Thursday, July 12, 2007

things you should know about vacation

well, i know that a lot of people out there reckon that vacations are the best part of their life. But, really, who of us has ever had a vacation?
Ever really wondered what it would be like to have a TRUE vacation, where you can literally DO NOTHING AT ALL? No kids, relatives, nagging about how you should be doing something useful with your time, taking out your girlfriend/wife for dinner/dancing/excursions and then having to subject yourself to a post-mortem assessment of the whole thing just because some detail didn't go as planned? In a very real sense, it would be a vacation, a very real one. So would you do it?
I've had a few of those and, quite frankly, i'd be happier never to have them again.
It's great to have a few days or a week off and, in truth, a week's vacation is a lot more refreshing than a month.
why is this? because a week of relaxation gives you time to not stress about things, visit a few token relatives and enjoy yourself while you realise the value of what you have in terms of freedom and enjoyment. A week is just long enough for you to do nothing at all as an excuse of just relaxing and enjoying versus a month where people start nagging you to do something practically from day one. also, a true vacation can be a lot more boring over long periods of time where even you start nagging yourself into doing something after a while because you are...so...BORED!
A period longer than two weeks' vacation gives you no time at all to relax. the nag factor is part of it, your brain starts melting down for lack of anything interesting to do and after a few days you try to find something to do to occupy your time. most of the interesting things you can do during your vacation take some time to learn about, so if you're at university and you spend your time learning about more stuff, it does not fall into break-time category anymore.
that and, well, after a few weeks your brain will do ANYTHING to keep itself from becoming neural play-do. so it starts to focus on memories, starting with those that are the most intense. most of my intense memories fall into the 'bad trip' category. as a result, i become moody, irritable and a bit depressed, not exactly a picture of perfection incarnate. of course, I'm not alone in this.
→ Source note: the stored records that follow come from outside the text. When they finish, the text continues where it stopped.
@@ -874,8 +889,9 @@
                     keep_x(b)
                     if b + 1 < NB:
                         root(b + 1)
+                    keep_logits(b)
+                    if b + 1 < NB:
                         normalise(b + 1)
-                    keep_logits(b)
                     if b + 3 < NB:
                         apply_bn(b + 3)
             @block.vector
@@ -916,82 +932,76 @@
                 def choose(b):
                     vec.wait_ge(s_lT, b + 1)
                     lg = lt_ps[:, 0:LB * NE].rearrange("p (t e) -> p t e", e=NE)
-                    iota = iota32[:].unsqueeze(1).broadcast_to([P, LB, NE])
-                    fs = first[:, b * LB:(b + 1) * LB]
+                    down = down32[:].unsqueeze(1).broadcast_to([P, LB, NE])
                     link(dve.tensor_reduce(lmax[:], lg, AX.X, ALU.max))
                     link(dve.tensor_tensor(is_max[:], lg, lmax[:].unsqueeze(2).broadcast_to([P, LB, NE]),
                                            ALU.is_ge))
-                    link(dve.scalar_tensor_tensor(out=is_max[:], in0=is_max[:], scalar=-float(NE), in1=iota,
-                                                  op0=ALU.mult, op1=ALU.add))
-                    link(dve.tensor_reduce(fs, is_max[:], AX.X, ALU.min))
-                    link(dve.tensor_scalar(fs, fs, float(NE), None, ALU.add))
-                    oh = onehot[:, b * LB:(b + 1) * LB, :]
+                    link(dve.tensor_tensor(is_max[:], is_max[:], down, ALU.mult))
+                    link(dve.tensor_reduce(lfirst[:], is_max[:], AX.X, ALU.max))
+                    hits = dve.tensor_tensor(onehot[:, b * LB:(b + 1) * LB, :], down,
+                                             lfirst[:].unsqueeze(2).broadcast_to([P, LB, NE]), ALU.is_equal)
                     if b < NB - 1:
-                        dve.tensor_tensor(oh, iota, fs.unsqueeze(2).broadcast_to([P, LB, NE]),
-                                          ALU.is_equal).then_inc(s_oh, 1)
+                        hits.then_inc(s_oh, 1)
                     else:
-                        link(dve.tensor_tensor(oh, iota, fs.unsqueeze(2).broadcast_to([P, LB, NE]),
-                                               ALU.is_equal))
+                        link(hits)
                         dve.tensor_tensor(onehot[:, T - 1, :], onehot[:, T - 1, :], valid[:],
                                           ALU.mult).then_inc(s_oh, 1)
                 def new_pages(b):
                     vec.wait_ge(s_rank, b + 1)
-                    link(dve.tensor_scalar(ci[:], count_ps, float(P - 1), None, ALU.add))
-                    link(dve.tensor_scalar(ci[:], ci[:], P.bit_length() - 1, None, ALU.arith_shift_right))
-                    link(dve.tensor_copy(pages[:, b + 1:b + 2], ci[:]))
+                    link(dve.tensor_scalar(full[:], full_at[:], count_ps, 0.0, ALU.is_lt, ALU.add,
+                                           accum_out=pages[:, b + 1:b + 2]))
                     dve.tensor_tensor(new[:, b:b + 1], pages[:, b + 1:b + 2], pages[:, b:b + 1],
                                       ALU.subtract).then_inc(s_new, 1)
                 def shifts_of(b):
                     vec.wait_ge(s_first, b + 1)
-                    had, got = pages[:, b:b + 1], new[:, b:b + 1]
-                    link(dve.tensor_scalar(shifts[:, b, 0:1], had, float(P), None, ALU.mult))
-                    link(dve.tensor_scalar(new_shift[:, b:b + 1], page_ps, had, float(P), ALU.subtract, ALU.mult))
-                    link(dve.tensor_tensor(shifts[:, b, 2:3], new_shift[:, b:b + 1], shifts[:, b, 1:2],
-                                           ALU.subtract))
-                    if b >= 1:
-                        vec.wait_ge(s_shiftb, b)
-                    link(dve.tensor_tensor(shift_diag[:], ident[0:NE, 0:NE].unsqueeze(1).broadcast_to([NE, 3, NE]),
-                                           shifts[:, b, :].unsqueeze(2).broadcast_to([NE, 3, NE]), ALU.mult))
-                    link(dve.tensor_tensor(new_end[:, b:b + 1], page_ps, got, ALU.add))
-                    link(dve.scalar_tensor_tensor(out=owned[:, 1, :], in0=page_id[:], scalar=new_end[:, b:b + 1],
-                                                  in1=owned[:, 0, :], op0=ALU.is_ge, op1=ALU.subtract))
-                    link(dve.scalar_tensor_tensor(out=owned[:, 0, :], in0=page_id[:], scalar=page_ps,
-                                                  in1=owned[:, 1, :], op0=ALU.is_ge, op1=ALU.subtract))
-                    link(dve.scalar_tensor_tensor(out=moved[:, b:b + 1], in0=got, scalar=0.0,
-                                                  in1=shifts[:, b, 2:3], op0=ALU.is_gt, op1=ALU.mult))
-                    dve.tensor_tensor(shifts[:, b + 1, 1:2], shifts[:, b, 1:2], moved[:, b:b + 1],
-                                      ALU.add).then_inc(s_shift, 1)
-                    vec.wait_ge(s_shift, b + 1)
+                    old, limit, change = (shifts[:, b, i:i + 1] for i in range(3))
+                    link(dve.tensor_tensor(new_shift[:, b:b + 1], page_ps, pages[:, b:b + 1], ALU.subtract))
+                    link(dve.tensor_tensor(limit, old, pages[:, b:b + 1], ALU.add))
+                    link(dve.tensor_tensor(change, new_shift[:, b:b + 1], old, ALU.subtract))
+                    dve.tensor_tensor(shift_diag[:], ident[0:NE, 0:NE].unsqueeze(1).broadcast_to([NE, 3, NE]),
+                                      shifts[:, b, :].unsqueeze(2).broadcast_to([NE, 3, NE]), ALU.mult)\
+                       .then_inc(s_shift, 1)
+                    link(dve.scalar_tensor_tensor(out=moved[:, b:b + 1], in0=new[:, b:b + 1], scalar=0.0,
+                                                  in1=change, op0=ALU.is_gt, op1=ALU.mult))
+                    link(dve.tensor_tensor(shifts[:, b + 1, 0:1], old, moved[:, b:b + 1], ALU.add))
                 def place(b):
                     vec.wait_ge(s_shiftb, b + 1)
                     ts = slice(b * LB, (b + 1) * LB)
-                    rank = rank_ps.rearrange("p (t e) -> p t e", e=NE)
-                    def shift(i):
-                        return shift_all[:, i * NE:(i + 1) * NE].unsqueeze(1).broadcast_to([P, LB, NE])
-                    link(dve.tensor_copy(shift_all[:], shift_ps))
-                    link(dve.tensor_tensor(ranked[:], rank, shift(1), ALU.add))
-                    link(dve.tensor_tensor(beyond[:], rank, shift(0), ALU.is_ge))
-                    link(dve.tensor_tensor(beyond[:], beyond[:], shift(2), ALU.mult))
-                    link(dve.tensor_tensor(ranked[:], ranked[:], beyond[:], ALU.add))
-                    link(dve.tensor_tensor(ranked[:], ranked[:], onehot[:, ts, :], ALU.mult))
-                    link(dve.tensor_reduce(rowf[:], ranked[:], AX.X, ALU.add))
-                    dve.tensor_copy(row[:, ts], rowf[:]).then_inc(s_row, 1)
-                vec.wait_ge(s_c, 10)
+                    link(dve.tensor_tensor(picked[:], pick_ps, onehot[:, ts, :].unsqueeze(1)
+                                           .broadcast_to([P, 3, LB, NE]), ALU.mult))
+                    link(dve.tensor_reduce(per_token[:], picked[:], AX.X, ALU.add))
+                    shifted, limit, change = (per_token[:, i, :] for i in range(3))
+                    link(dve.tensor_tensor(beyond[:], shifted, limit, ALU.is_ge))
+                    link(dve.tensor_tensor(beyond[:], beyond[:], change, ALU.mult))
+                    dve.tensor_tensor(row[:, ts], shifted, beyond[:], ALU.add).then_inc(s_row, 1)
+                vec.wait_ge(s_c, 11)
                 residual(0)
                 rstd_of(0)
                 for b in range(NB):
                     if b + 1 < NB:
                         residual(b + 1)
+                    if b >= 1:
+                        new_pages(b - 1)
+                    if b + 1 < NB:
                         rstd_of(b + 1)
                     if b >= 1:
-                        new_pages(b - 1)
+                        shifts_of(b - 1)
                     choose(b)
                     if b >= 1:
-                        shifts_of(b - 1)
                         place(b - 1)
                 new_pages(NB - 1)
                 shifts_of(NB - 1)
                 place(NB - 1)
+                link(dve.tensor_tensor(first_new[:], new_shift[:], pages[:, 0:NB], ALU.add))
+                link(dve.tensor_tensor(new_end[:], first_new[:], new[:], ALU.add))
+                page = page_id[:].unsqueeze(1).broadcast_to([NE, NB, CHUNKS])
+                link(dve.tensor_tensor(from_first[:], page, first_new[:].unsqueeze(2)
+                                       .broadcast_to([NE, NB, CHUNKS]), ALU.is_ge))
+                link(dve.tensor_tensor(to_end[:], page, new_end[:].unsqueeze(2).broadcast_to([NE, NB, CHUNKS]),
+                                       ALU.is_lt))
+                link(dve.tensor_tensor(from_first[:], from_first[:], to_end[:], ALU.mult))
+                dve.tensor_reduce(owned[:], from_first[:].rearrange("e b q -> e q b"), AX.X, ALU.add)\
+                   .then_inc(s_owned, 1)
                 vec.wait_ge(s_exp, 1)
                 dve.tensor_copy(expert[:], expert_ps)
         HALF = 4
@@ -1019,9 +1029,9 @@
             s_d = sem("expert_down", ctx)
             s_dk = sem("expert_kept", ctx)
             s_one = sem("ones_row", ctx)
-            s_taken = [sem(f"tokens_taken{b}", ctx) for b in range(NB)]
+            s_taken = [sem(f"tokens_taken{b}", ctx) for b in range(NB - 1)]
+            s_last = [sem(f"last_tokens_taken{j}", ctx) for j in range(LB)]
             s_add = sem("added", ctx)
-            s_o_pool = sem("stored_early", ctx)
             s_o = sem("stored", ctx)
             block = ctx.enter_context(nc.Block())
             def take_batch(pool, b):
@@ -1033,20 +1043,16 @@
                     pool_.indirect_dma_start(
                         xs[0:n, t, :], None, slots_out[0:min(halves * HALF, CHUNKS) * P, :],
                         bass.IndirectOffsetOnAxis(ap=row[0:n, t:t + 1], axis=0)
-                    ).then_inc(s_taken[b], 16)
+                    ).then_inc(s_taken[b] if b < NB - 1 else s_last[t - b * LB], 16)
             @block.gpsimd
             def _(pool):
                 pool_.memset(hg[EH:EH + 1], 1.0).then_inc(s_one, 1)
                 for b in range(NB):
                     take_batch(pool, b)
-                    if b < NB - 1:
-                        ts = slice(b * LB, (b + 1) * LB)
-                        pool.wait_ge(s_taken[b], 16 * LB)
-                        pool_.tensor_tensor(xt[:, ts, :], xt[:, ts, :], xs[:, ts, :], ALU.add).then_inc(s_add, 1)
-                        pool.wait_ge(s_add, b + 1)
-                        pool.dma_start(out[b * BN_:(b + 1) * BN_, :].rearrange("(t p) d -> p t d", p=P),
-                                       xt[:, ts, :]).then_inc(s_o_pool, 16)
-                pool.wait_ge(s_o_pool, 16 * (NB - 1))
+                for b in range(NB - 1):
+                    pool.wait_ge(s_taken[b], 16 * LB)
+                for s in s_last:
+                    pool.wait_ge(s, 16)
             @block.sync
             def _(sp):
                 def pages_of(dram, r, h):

This, of course, does not help my thinking dark thoughts (most intentional man-made disasters occurs because some random guy/girl had too much time on their hands. look at Joan of arc and dare to disagree). Then your brain turns to current woes and boy, does the fun start then. The past has nothing on the future in terms of thoughts of impending doom. result: if you know you have a 2-week + vacation, you start stressing from day 3. and anything you want to do during your vacation, well, vacations are procrastination central, anything you REALLY have to get done during your vacation, you're likely to wait until the last day. such is the sad truth of vacations: they stress you out so badly you WANT to go back to work (at least in my case) just to relax again as you wanted to in the first place... i can't wait 'til the end of this break. I'm fed up and want to learn shit again, get in touch with my friends again, feel ALIVE again.
i'm bored and ranting, if you haven't noticed. if you have read this far, thank you, for you are a better person than i'll maybe ever aspire to be.

p.s.: the sad truth is, i've spent most of my most relaxing vacation time in my university's library. That is the secret: you want to relax during your summer break, find a university library, sit down and don't get up until you have to go to work/lectures again. it will be, by far, more relaxing and free of consequence than anything you could ever do.